Born Again, though, leaves no room for interiority. There is simply no time; most scenes move too quickly for us to get a bead on exactly what a character is thinking. Instead, characters have dialogue that serves the plot first and foremost. In the interest of efficiency, word economy, and action, the show focuses on the external world of the plot, and leaves us with little to no character study.
There are exceptions to this, of course. Daniel Blake, for example, has a rich inner life that we see transform over the course of this show. Wilson Fisk’s inner grief for Vanessa is palpable in each moment he’s on screen. And Benjamin Poindexter stands out as the highlight of the show, with his inner motivations driving his character and pulling the audience deep into his psyche.

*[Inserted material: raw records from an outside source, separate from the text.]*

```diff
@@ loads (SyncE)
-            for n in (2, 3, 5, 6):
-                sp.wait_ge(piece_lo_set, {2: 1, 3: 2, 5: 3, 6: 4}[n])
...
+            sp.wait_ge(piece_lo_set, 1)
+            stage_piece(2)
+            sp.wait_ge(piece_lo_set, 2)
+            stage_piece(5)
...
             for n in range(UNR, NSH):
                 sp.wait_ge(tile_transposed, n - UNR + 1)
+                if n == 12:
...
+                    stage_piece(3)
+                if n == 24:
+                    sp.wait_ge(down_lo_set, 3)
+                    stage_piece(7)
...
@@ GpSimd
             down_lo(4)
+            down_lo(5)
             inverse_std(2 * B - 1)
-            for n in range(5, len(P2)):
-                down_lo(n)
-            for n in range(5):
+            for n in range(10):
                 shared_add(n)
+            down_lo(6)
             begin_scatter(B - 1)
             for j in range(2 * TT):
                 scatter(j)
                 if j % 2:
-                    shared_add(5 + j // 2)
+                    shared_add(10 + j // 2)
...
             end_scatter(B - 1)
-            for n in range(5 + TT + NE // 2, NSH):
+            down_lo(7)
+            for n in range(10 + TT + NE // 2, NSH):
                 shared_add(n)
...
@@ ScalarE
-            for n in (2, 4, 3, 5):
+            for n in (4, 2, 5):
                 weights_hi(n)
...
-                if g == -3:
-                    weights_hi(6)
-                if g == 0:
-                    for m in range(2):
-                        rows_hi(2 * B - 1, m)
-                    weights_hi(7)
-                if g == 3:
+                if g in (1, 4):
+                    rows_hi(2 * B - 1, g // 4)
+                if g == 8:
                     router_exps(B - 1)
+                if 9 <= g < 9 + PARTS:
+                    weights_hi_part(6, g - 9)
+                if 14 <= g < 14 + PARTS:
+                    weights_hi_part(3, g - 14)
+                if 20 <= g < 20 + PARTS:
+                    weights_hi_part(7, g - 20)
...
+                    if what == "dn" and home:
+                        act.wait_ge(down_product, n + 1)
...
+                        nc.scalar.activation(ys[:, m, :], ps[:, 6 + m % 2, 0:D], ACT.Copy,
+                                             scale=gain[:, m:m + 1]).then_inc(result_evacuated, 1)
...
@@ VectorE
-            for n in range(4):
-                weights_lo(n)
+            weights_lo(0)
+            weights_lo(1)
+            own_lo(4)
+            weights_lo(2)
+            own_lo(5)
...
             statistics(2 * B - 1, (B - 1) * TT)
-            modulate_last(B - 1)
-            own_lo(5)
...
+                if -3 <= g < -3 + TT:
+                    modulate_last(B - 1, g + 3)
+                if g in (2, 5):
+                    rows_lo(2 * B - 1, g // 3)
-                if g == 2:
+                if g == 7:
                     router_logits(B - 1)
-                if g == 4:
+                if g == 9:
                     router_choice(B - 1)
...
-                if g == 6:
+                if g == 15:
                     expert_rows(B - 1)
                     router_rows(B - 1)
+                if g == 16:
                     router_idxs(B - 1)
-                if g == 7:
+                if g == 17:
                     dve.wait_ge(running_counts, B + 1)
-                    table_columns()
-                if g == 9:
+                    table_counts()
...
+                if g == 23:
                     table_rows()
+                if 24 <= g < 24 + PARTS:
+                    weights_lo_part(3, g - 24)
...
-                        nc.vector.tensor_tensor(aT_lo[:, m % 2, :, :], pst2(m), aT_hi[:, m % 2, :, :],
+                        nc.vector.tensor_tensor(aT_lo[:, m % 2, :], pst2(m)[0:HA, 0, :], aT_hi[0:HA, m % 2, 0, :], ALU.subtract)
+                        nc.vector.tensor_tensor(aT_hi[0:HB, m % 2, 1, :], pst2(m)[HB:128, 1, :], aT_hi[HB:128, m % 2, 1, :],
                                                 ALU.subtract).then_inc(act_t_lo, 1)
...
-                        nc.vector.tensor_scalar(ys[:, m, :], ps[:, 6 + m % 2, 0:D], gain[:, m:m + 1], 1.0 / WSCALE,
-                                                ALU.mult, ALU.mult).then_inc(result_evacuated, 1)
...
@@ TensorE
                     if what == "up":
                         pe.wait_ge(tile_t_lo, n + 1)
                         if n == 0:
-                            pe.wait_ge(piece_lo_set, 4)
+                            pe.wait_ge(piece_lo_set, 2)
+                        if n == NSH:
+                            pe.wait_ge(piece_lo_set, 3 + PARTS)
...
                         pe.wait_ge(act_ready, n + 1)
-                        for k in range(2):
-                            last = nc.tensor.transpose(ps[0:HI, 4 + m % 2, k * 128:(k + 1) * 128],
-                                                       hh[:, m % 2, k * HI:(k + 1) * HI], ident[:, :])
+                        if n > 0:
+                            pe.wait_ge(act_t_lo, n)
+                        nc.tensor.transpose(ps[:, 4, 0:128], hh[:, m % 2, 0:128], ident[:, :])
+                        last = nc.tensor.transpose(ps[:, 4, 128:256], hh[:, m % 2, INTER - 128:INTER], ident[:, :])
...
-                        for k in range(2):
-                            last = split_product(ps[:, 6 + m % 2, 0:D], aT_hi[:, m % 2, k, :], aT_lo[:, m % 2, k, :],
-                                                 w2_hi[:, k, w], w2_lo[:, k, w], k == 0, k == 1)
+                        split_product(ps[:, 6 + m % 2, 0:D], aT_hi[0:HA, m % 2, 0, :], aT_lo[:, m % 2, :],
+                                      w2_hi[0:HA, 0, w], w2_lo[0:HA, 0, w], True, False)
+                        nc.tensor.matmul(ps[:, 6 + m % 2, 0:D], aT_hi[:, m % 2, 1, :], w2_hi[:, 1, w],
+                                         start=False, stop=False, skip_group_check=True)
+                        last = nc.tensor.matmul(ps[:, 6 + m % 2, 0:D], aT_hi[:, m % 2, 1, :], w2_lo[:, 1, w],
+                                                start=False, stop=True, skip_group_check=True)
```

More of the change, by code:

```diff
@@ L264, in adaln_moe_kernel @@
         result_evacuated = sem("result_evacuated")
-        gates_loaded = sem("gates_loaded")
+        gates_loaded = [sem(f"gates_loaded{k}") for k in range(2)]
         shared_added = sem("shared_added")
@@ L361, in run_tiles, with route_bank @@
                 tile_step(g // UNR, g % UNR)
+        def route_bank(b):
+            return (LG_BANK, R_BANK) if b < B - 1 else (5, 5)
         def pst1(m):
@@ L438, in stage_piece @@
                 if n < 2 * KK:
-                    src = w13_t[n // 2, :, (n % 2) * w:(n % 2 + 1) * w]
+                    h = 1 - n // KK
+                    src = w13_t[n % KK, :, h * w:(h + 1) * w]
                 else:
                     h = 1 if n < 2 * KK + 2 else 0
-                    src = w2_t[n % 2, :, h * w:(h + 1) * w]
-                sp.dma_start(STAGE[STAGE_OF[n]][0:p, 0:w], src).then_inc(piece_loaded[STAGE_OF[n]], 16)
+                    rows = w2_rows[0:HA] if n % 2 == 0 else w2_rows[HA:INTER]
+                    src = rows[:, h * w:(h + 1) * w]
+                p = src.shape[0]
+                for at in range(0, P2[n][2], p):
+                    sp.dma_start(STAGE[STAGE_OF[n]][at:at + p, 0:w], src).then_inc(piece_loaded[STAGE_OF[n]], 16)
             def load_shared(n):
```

However, they are exceptions that prove the rule. And nowhere is the lack of interiority as egregious as it is with the show’s protagonist—Matthew Murdock.
For the titular superhero, Matt has had very little screentime. He is onscreen an average of 22% of the time, with the lowest episode percentage at 16%. This seems to be a reaction to season 1 critiques: most agreed that the side characters were very underdeveloped. But rather than lengthening the episodes or paring the focus down to a few key characters, Scardapane overcorrected hard. The end result is a season—a season where Daredevil makes the most important choice of his life—with very little Matt Murdock.
But his screentime isn’t the only absence we’re dealing with here. There is also an absence of what makes Matt Murdock Matt Murdock. As a character, the Matt we knew from the Netflix days is nearly gone, replaced with an icon. A symbol or image, the emblem of Daredevil, without the well-rounded humanity we’re so used to.
Both Matt Murdock and Daredevil have become mythologized; they are larger-than life, almost flanderized versions of themselves. Without the time for navel-gazing, there is no time for Matt Murdock. There is so little subtlety left; his leadership, his religion, his savior complex all feel largely aesthetic, rather than chapters in a complex character study. Scardapane seems more interested in the iconography of Daredevil as a figure than in the psychological and spiritual conditions of superheroism.
The limited screentime and lack of interiority lead to a wide psychic distance between Matt and the audience. In fact, if I hadn’t come into the show already in love with Matt Murdock as a character, I don’t know that I’d care much about him at all. The writers just didn’t put in the necessary work to invest us in their own protagonist.
What Exactly Is Born Again?
Ultimately, Born Again cannot decide what kind of show it wants to be. Is it a new show, practically divorced from the original? Or is it a direct continuation and spiritual successor? Stylistically and aesthetically, it’s new. Tonally, it’s trying to be both, and comes off as mismatched. The writing style seems to mimic the Netflix show while fundamentally misunderstanding what made it great.
Born Again relies on nostalgia bait, while selectively revising and ignoring the continuity. Character traits—like Foggy’s desire for money, and Matt’s (somewhat self-righteous) fixation with morality over legality—are retconned for the sake of plot convenience. Characters like Matt and Karen have changed and grown from Netflix’s Daredevil, but Born Again is uninterested in showing us how they got there. Born Again invites comparison to the original all while failing to include the special ingredient that set Daredevil apart. The ingredient that Scardapane so contemptuously referred to as “navel-gazing.”
Netflix Daredevil elevated the superhero genre into something thoughtful, exploratory, and artistic. Its fingerprints can be seen in a lot of superhero media since then, like The Batman, Moon Knight, and The Penguin. But the show that should have followed most closely in that legacy, Daredevil: Born Again, has fallen back into the pool of average (albeit fun) cape shows. It has lost what made Daredevil so special.
In rejecting navel-gazing, Dario Scardapane has rejected the very soul of Daredevil.